TASK BRIEF
Scanning the entries below, copy every line that contains the word "bass".

SOURCE RECORDS
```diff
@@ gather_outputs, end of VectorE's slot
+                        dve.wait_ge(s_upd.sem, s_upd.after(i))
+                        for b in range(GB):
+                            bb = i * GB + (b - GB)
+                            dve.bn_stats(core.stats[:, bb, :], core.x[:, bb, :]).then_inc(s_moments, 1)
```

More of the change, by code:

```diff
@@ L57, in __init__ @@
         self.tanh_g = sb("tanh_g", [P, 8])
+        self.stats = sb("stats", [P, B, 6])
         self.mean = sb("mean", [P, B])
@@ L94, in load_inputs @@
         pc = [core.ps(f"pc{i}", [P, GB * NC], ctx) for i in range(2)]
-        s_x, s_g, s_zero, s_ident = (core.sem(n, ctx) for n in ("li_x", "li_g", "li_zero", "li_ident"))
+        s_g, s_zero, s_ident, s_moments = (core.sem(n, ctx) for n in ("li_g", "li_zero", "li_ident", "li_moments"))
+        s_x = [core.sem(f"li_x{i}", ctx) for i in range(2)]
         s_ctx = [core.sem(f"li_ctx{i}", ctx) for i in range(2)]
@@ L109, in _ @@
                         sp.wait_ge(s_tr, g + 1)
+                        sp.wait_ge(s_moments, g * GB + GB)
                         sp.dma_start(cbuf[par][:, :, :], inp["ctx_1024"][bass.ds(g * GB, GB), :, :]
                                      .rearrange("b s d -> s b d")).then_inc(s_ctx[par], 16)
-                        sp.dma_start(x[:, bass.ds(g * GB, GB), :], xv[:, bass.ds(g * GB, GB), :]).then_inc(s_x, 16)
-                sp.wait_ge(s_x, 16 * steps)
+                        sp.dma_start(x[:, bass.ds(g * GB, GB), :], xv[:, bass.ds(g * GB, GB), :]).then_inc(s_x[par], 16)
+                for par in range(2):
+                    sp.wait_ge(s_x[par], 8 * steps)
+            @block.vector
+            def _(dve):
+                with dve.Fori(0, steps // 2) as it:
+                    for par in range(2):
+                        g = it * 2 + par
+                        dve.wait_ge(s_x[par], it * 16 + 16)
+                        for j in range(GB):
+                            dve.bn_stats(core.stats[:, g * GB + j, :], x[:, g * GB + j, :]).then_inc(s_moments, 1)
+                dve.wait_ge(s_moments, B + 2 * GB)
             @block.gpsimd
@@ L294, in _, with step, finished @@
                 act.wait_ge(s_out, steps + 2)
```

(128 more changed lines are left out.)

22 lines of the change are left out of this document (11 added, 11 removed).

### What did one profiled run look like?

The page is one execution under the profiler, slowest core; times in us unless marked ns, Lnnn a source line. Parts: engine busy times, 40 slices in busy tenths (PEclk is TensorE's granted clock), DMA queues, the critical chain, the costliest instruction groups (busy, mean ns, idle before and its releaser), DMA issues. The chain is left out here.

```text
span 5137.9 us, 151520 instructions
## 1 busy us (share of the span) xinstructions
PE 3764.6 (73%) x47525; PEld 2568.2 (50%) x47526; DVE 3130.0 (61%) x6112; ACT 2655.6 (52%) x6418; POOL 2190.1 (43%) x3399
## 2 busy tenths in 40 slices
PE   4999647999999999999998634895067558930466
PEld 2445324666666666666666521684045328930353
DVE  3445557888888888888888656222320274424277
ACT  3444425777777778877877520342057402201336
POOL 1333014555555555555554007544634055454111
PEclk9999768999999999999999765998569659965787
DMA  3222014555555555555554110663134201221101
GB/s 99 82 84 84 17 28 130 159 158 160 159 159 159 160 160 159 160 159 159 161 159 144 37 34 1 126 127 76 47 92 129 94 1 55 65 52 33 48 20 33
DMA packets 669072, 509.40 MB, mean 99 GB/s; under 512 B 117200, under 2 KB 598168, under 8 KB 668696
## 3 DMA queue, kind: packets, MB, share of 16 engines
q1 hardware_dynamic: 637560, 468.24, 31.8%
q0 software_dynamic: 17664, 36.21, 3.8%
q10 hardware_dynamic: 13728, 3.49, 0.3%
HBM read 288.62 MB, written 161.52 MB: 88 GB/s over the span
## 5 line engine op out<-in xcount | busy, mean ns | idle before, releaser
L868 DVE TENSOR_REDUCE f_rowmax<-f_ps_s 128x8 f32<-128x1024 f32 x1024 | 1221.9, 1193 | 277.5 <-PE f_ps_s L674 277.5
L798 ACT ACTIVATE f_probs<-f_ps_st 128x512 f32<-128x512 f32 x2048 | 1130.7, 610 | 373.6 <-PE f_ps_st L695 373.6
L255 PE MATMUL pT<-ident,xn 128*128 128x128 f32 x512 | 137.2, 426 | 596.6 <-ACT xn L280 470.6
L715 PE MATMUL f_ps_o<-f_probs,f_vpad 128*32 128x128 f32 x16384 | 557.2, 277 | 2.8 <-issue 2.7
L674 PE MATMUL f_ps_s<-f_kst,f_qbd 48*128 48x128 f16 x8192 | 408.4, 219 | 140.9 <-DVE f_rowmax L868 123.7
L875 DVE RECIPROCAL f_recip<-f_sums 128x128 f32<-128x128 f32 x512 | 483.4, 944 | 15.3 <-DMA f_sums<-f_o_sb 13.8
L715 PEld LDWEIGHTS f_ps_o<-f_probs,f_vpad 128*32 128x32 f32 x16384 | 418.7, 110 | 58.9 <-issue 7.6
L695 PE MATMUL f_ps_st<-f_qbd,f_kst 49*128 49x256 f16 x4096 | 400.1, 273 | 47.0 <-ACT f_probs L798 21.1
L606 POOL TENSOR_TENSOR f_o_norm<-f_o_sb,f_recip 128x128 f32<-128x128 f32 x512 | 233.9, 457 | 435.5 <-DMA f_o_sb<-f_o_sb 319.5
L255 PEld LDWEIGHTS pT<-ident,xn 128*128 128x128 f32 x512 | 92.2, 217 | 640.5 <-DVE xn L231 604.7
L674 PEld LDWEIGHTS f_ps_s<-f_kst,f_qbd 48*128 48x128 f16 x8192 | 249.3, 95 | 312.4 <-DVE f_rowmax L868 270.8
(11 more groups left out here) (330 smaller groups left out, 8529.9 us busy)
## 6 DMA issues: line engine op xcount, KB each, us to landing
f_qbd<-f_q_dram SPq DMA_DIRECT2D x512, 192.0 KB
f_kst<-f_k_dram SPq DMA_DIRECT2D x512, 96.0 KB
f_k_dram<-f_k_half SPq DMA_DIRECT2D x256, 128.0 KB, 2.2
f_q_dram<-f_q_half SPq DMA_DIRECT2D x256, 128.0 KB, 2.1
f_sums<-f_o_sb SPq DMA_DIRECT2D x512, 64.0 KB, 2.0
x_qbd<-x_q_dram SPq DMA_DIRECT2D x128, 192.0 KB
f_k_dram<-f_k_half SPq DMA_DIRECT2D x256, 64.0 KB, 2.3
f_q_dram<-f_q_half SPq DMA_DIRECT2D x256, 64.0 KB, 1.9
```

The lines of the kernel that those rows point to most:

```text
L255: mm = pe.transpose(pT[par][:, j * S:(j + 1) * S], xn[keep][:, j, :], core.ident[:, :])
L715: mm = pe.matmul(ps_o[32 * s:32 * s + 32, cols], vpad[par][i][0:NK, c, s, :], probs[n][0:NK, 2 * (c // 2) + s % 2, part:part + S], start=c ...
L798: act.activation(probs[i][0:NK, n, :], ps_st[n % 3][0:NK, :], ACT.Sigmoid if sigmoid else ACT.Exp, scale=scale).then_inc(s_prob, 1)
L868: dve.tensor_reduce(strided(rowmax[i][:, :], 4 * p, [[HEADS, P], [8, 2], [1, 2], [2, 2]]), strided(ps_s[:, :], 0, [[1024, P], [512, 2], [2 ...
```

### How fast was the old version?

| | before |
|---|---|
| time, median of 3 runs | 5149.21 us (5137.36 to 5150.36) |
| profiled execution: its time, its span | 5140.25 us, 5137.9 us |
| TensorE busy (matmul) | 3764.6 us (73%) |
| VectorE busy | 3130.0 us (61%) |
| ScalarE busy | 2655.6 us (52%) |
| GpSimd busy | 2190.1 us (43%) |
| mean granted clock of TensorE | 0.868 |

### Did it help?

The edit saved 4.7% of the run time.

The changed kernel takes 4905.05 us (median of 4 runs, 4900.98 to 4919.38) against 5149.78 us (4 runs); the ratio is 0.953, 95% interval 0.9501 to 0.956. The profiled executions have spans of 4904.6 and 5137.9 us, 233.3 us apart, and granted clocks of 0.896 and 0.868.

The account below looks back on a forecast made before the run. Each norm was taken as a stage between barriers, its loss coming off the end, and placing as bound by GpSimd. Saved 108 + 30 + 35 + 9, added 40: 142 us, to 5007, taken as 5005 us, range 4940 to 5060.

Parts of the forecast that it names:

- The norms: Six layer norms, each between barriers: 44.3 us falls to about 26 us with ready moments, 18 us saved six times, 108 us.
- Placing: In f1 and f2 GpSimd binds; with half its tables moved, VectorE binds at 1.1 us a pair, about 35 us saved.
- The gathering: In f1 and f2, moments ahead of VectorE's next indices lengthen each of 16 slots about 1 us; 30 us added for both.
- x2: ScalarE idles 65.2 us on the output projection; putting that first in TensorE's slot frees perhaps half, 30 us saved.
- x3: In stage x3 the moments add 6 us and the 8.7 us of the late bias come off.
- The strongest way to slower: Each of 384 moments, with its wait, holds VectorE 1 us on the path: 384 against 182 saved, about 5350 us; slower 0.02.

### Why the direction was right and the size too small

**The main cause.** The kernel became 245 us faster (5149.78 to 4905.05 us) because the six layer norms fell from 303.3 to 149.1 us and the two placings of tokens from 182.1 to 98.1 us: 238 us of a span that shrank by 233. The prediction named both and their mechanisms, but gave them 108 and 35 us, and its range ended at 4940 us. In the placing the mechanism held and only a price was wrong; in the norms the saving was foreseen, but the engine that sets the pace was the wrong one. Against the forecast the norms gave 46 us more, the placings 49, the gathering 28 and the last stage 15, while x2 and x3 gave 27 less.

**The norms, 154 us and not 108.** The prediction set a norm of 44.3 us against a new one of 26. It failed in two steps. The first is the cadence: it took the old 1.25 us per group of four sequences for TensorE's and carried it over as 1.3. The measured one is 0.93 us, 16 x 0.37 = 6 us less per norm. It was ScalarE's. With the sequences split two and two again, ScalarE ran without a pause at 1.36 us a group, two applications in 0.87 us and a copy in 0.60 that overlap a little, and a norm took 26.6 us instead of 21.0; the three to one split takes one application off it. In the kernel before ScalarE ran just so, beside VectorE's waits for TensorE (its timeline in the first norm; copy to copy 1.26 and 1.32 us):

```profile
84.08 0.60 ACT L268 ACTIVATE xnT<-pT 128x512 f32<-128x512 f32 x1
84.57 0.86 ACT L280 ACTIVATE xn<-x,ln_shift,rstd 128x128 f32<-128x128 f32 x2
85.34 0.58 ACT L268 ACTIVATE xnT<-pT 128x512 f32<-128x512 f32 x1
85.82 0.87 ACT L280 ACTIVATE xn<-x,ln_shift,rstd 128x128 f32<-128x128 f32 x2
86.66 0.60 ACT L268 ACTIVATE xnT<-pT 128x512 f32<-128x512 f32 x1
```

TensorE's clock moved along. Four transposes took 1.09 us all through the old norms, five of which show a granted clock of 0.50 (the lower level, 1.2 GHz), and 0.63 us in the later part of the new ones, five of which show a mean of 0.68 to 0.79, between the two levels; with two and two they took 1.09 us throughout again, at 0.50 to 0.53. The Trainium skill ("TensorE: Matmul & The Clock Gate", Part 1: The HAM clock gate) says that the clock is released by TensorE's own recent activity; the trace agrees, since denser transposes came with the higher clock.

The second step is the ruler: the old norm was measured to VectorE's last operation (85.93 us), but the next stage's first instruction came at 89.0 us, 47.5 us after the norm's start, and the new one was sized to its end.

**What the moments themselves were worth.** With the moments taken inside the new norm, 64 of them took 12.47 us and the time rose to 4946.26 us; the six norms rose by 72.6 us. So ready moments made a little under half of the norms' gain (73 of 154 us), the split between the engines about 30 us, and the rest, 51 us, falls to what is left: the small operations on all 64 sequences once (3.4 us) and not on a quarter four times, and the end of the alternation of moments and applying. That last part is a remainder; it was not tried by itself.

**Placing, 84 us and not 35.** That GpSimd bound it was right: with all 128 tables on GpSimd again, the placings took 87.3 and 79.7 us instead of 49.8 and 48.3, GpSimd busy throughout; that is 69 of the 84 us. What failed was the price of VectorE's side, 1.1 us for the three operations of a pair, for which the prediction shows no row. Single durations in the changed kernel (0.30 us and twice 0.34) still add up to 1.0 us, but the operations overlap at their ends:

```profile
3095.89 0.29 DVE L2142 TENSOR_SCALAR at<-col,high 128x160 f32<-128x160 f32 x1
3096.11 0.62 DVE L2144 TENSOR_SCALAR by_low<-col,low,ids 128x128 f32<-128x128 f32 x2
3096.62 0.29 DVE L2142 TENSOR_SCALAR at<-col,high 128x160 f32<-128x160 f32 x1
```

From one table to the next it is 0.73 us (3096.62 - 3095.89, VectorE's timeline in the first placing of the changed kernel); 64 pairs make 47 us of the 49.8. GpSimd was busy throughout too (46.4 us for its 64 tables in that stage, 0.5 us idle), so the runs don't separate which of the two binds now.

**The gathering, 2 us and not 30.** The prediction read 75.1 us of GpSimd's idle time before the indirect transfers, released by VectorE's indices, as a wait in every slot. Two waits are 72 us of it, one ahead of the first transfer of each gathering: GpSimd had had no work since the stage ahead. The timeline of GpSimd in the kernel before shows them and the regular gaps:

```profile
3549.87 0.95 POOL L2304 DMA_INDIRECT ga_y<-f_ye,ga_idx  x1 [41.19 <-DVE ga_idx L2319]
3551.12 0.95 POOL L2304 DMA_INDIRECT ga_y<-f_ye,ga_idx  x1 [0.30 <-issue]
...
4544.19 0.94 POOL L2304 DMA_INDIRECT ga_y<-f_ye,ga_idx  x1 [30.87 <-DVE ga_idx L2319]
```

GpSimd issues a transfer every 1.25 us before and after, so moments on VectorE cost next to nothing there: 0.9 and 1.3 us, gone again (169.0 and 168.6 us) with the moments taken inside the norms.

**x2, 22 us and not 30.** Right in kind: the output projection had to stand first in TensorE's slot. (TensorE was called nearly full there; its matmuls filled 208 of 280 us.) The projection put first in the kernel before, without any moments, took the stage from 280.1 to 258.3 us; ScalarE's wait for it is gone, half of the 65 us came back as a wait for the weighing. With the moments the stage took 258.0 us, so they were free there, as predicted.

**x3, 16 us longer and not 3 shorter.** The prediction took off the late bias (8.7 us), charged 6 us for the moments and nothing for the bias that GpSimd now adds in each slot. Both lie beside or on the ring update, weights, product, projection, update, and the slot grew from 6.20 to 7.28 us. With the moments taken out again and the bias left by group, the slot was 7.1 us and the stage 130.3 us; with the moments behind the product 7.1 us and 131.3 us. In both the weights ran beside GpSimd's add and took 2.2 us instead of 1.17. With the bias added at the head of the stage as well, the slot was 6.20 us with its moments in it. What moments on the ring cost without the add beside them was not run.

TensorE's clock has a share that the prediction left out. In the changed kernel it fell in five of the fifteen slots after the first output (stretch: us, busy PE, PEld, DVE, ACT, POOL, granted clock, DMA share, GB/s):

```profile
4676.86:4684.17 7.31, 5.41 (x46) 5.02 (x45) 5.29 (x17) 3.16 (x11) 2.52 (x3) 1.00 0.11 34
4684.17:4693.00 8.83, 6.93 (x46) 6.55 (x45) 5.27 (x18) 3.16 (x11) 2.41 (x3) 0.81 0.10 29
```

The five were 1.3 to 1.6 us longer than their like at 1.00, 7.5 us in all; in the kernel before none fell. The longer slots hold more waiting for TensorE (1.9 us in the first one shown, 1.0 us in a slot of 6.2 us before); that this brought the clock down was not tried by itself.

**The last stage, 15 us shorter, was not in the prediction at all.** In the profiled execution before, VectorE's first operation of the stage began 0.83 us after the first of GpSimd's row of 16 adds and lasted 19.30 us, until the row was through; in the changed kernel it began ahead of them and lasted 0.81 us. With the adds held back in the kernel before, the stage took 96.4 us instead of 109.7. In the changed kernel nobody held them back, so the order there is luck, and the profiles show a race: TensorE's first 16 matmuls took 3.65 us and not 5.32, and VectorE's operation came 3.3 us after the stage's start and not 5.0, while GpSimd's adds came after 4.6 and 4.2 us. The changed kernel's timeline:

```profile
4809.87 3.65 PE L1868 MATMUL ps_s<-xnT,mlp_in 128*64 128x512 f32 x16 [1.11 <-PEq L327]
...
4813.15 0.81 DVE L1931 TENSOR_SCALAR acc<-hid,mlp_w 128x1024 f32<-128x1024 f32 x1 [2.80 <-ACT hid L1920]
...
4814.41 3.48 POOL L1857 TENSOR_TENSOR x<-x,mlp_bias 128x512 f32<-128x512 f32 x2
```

OUTPUT BELOW
                         sp.dma_start(cbuf[par][:, :, :], inp["ctx_1024"][bass.ds(g * GB, GB), :, :]
-                        sp.dma_start(x[:, bass.ds(g * GB, GB), :], xv[:, bass.ds(g * GB, GB), :]).then_inc(s_x, 16)
+                        sp.dma_start(x[:, bass.ds(g * GB, GB), :], xv[:, bass.ds(g * GB, GB), :]).then_inc(s_x[par], 16)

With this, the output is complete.